### Dataset records
##########

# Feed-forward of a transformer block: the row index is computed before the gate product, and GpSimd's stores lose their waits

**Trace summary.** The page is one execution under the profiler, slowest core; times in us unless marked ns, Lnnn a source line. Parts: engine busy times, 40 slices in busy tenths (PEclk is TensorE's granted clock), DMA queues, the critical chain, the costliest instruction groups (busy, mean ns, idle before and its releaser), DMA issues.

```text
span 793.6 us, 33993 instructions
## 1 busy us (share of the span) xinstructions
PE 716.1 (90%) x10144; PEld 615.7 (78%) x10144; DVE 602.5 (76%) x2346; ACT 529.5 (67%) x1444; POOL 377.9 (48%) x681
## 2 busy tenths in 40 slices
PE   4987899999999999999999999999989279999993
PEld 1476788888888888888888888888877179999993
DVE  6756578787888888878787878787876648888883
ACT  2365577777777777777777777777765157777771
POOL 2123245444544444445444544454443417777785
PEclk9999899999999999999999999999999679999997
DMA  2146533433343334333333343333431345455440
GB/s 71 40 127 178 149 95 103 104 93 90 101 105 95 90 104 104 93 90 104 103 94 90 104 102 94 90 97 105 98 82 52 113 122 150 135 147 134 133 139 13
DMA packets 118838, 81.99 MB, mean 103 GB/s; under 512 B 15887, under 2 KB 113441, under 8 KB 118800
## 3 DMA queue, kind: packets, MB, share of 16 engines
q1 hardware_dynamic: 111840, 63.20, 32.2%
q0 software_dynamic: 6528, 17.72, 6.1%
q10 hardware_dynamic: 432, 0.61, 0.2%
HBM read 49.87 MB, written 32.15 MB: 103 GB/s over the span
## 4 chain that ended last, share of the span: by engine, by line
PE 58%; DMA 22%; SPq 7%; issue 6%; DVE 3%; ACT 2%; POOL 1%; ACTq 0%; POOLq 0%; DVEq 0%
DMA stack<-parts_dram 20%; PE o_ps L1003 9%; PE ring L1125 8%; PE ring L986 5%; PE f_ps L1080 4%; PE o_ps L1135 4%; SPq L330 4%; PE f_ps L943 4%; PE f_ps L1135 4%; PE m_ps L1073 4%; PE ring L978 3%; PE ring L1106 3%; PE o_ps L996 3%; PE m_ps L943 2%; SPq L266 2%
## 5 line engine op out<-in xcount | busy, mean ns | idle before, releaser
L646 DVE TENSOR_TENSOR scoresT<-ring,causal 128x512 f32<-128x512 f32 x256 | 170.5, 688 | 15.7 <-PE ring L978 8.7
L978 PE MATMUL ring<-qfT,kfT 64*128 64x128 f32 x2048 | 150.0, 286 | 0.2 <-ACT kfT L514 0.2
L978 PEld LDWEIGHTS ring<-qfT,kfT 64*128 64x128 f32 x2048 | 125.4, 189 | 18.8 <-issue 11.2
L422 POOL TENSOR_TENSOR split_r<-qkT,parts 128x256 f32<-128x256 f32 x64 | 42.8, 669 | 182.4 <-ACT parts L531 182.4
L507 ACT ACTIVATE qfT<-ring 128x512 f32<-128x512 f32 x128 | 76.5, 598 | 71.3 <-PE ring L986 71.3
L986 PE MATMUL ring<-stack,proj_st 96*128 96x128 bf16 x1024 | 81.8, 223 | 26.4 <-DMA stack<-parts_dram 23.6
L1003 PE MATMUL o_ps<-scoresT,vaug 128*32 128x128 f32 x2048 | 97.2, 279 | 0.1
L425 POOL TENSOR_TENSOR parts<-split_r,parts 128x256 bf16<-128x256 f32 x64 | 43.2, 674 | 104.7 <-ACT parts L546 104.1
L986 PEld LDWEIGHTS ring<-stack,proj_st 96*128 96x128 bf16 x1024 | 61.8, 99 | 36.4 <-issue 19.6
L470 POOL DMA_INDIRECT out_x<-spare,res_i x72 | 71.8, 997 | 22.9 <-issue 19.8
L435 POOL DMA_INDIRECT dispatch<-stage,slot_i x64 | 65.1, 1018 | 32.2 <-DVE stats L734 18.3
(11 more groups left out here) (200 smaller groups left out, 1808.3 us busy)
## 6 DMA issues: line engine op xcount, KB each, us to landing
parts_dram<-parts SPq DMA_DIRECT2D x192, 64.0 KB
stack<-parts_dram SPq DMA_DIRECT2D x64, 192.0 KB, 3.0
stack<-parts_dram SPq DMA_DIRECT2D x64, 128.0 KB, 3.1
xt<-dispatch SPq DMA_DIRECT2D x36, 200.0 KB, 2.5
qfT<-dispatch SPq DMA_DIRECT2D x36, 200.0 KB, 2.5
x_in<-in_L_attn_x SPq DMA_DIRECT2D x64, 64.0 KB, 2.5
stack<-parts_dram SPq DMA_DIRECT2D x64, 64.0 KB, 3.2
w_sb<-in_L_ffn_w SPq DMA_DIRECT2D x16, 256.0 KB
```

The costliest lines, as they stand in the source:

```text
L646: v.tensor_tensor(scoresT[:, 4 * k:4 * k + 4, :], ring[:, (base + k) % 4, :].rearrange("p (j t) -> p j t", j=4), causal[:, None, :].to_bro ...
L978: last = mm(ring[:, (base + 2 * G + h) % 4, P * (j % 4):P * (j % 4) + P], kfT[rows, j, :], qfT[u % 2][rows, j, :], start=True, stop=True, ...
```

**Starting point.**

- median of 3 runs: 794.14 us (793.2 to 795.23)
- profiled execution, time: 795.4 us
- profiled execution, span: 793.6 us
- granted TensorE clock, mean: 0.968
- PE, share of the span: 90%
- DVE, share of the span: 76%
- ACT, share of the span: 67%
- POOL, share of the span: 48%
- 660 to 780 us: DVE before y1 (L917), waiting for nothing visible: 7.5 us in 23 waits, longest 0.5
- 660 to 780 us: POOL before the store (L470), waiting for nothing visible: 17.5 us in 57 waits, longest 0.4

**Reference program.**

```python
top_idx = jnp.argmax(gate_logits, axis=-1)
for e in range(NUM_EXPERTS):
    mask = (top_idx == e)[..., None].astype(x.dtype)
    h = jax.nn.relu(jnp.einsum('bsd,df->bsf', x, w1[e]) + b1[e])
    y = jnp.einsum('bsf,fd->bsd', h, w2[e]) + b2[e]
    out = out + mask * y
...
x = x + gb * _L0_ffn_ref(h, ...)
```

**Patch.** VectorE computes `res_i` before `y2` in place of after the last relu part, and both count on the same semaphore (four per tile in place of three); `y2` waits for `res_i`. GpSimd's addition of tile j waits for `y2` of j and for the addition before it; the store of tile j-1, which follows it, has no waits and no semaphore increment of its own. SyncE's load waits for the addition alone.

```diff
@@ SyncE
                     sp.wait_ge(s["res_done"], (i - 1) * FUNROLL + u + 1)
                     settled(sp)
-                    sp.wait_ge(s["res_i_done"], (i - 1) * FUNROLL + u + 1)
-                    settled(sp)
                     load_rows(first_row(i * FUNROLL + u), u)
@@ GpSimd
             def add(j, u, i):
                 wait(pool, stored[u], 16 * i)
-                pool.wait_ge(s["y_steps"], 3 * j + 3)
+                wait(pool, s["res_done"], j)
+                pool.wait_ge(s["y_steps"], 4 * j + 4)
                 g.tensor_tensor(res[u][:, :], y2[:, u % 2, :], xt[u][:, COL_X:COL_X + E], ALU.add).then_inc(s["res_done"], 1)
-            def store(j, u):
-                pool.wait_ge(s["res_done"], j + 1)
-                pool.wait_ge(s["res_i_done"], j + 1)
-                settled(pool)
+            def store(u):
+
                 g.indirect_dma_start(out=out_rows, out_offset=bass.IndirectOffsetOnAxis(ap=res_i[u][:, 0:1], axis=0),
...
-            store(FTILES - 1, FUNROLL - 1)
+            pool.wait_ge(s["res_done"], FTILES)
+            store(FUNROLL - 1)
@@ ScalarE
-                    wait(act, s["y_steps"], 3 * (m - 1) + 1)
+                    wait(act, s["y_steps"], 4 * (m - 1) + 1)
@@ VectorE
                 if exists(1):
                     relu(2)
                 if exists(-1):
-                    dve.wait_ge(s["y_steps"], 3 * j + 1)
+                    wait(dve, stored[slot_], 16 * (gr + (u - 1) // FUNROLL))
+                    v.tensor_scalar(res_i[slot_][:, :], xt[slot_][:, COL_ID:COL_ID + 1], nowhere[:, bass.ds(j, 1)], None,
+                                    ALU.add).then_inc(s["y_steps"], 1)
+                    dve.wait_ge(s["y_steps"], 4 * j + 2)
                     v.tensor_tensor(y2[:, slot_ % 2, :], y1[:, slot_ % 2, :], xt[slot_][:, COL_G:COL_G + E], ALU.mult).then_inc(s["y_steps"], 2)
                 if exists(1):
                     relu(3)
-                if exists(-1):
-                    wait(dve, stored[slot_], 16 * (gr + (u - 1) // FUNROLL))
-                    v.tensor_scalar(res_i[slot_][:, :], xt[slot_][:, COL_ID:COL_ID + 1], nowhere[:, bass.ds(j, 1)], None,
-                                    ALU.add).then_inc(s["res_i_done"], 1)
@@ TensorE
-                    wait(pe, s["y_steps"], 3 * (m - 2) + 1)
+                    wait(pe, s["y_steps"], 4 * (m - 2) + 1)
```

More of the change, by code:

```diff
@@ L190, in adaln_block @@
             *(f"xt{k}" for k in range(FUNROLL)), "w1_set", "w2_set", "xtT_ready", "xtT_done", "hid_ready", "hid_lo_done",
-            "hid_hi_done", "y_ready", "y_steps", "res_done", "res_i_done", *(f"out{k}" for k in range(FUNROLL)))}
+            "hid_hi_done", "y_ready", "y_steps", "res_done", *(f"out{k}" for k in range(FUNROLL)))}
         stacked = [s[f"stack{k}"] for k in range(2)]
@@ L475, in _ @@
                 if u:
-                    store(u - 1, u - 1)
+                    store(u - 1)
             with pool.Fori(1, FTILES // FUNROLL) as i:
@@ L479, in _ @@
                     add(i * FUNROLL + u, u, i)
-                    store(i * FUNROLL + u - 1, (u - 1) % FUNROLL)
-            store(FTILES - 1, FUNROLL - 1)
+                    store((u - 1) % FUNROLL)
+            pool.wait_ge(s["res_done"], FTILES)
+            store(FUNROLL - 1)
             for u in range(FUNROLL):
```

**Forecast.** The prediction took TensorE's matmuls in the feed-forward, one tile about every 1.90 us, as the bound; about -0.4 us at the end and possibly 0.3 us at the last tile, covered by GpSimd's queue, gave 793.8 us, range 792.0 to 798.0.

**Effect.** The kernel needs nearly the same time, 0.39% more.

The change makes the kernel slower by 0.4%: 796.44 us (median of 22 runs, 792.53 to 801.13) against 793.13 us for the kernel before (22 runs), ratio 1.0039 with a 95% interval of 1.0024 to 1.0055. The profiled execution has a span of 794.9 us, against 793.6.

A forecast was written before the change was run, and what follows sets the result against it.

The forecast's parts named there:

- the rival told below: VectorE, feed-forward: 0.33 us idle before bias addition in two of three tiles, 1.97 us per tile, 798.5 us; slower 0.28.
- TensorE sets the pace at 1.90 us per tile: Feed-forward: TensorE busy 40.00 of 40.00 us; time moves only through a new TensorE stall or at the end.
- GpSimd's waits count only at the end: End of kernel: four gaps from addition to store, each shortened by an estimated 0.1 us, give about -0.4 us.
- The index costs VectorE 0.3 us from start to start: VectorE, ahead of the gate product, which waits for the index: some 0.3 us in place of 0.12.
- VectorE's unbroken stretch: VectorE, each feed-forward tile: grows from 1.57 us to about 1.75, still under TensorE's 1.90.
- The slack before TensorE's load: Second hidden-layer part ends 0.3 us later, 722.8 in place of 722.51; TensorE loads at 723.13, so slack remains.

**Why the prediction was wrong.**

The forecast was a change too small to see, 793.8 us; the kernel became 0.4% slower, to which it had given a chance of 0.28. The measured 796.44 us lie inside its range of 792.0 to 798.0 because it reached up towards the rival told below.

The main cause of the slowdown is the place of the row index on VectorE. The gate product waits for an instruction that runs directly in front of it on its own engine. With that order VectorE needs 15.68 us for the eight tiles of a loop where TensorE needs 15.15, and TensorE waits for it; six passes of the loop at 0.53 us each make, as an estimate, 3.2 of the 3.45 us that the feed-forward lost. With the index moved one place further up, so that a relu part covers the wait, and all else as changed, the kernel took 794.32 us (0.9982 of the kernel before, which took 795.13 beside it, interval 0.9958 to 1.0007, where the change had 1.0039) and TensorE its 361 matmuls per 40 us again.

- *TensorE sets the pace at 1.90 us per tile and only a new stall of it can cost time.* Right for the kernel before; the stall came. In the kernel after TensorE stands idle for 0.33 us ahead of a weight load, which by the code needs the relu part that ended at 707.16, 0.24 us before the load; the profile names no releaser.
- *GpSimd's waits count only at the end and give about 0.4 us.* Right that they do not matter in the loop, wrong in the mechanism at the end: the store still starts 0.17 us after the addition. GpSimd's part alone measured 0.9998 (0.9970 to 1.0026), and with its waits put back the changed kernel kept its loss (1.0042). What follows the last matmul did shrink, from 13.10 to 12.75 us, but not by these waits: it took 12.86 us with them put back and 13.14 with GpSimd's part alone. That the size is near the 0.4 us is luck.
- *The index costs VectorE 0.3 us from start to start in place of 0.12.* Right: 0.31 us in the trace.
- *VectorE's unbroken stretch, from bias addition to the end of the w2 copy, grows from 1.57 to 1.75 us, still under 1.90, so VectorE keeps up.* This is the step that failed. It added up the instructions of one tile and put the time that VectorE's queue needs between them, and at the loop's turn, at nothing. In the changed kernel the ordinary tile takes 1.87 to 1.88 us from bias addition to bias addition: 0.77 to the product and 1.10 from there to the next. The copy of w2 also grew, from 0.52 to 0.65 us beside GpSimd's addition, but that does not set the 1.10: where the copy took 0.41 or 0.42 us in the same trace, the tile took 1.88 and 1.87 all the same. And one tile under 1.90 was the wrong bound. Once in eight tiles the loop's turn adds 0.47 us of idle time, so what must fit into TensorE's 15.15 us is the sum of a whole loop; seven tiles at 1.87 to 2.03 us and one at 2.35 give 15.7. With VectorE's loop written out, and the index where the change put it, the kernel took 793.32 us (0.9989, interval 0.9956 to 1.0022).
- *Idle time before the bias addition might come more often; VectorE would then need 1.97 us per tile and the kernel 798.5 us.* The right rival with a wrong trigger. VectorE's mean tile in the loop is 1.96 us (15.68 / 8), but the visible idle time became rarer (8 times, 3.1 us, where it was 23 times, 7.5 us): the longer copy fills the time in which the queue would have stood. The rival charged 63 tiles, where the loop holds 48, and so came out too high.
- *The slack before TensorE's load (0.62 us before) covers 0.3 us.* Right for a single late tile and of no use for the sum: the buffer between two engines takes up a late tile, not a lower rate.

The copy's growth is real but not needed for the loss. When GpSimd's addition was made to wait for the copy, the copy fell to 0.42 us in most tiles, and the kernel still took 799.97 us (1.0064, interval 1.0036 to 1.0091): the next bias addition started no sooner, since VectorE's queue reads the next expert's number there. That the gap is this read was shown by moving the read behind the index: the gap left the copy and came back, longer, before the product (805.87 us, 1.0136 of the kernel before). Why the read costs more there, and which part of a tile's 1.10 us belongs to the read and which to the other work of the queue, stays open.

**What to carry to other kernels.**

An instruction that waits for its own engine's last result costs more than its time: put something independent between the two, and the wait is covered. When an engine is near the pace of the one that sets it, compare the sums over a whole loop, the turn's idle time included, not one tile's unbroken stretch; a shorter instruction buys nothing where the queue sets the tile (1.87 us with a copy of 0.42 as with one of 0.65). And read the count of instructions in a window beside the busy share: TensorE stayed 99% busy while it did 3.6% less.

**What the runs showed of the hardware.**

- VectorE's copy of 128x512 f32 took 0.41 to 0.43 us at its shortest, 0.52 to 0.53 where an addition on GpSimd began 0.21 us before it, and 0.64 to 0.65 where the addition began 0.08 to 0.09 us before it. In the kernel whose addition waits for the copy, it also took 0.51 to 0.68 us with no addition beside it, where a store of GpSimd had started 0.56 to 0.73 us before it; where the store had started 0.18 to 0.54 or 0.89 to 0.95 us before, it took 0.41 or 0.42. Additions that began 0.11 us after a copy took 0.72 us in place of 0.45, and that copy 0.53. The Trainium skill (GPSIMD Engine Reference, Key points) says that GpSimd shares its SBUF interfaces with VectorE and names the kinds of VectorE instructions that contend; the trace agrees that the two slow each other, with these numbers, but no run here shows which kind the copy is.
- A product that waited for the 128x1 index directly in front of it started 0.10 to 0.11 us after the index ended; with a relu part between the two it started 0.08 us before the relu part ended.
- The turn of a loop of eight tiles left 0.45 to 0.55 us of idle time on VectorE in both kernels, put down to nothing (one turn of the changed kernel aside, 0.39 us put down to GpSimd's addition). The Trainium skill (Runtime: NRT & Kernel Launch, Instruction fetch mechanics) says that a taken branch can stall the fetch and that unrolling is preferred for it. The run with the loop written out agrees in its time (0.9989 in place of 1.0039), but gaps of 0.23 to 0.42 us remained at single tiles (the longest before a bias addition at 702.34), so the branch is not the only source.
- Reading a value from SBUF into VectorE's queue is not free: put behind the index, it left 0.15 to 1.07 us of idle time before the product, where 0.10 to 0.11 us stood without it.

##########

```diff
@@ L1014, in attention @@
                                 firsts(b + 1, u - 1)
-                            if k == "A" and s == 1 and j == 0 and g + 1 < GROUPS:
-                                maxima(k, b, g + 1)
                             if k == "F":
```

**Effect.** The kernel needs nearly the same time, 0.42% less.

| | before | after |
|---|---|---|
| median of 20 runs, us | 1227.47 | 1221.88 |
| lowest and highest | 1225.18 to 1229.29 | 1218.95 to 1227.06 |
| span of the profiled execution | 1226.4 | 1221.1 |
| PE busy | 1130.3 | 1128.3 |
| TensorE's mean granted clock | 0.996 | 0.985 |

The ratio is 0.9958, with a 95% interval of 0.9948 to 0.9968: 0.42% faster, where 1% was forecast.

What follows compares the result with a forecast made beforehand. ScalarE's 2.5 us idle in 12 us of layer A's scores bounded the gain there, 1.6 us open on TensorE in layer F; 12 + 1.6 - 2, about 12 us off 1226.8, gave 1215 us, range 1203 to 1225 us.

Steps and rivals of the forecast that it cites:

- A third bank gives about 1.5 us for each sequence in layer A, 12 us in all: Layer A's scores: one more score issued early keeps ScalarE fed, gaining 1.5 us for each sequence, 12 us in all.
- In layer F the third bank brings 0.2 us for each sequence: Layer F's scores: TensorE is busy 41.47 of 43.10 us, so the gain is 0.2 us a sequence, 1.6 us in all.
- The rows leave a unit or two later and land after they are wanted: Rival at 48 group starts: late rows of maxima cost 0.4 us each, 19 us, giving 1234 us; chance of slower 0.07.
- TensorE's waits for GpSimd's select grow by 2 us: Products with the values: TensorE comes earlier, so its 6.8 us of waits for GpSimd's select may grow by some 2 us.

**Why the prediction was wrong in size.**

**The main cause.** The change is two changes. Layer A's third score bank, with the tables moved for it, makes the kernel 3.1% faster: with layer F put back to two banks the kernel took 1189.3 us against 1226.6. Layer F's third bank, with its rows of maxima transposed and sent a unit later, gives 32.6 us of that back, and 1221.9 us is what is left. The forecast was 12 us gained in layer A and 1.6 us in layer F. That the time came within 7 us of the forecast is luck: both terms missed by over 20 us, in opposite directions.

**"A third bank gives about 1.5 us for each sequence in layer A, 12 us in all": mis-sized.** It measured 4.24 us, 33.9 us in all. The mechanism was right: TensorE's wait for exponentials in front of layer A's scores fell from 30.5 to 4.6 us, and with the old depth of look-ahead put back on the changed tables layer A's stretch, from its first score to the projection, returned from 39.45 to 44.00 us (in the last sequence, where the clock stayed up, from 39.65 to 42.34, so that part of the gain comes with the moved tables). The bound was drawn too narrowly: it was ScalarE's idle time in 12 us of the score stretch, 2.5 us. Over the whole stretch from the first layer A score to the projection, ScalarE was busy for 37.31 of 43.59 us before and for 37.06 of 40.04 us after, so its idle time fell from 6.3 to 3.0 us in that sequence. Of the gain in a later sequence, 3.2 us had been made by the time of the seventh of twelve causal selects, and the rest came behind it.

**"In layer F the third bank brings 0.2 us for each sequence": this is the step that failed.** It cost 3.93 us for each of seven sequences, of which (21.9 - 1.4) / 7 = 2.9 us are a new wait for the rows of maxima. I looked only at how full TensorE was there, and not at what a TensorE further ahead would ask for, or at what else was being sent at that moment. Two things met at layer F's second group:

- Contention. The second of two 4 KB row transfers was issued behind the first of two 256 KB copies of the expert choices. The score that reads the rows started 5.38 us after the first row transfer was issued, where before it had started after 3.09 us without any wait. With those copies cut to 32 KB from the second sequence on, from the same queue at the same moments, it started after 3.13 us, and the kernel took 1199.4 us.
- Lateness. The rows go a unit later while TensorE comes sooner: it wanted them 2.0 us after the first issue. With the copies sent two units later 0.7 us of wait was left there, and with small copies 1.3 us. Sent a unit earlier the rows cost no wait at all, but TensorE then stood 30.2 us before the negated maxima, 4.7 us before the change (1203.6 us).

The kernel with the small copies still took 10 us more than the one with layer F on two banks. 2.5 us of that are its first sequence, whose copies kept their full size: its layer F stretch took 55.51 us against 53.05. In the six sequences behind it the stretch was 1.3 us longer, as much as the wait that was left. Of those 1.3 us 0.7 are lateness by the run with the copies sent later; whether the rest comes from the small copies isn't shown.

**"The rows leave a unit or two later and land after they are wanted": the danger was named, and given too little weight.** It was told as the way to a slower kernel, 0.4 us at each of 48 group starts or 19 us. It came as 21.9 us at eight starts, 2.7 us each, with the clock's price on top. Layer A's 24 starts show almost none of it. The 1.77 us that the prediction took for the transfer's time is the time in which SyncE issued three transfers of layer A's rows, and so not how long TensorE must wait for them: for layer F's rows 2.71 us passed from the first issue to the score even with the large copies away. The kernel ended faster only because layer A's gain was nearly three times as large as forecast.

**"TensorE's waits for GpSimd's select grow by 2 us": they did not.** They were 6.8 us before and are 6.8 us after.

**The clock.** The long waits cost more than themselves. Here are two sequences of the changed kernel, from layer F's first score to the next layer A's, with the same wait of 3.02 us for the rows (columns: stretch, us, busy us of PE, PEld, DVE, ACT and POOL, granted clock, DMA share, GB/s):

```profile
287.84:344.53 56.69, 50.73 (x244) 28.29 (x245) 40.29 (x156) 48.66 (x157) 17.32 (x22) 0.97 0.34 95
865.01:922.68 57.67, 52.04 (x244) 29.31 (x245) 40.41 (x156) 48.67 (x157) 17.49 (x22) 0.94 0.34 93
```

##########

### Task item
Return the lines of the listing where the string "full" appears.

### Exercise solution
**"In layer F the third bank brings 0.2 us for each sequence": this is the step that failed.** It cost 3.93 us for each of seven sequences, of which (21.9 - 1.4) / 7 = 2.9 us are a new wait for the rows of maxima. I looked only at how full TensorE was there, and not at what a TensorE further ahead would ask for, or at what else was being sent at that moment. Two things met at layer F's second group:
The kernel with the small copies still took 10 us more than the one with layer F on two banks. 2.5 us of that are its first sequence, whose copies kept their full size: its layer F stretch took 55.51 us against 53.05. In the six sequences behind it the stretch was 1.3 us longer, as much as the wait that was left. Of those 1.3 us 0.7 are lateness by the run with the copies sent later; whether the rest comes from the small copies isn't shown.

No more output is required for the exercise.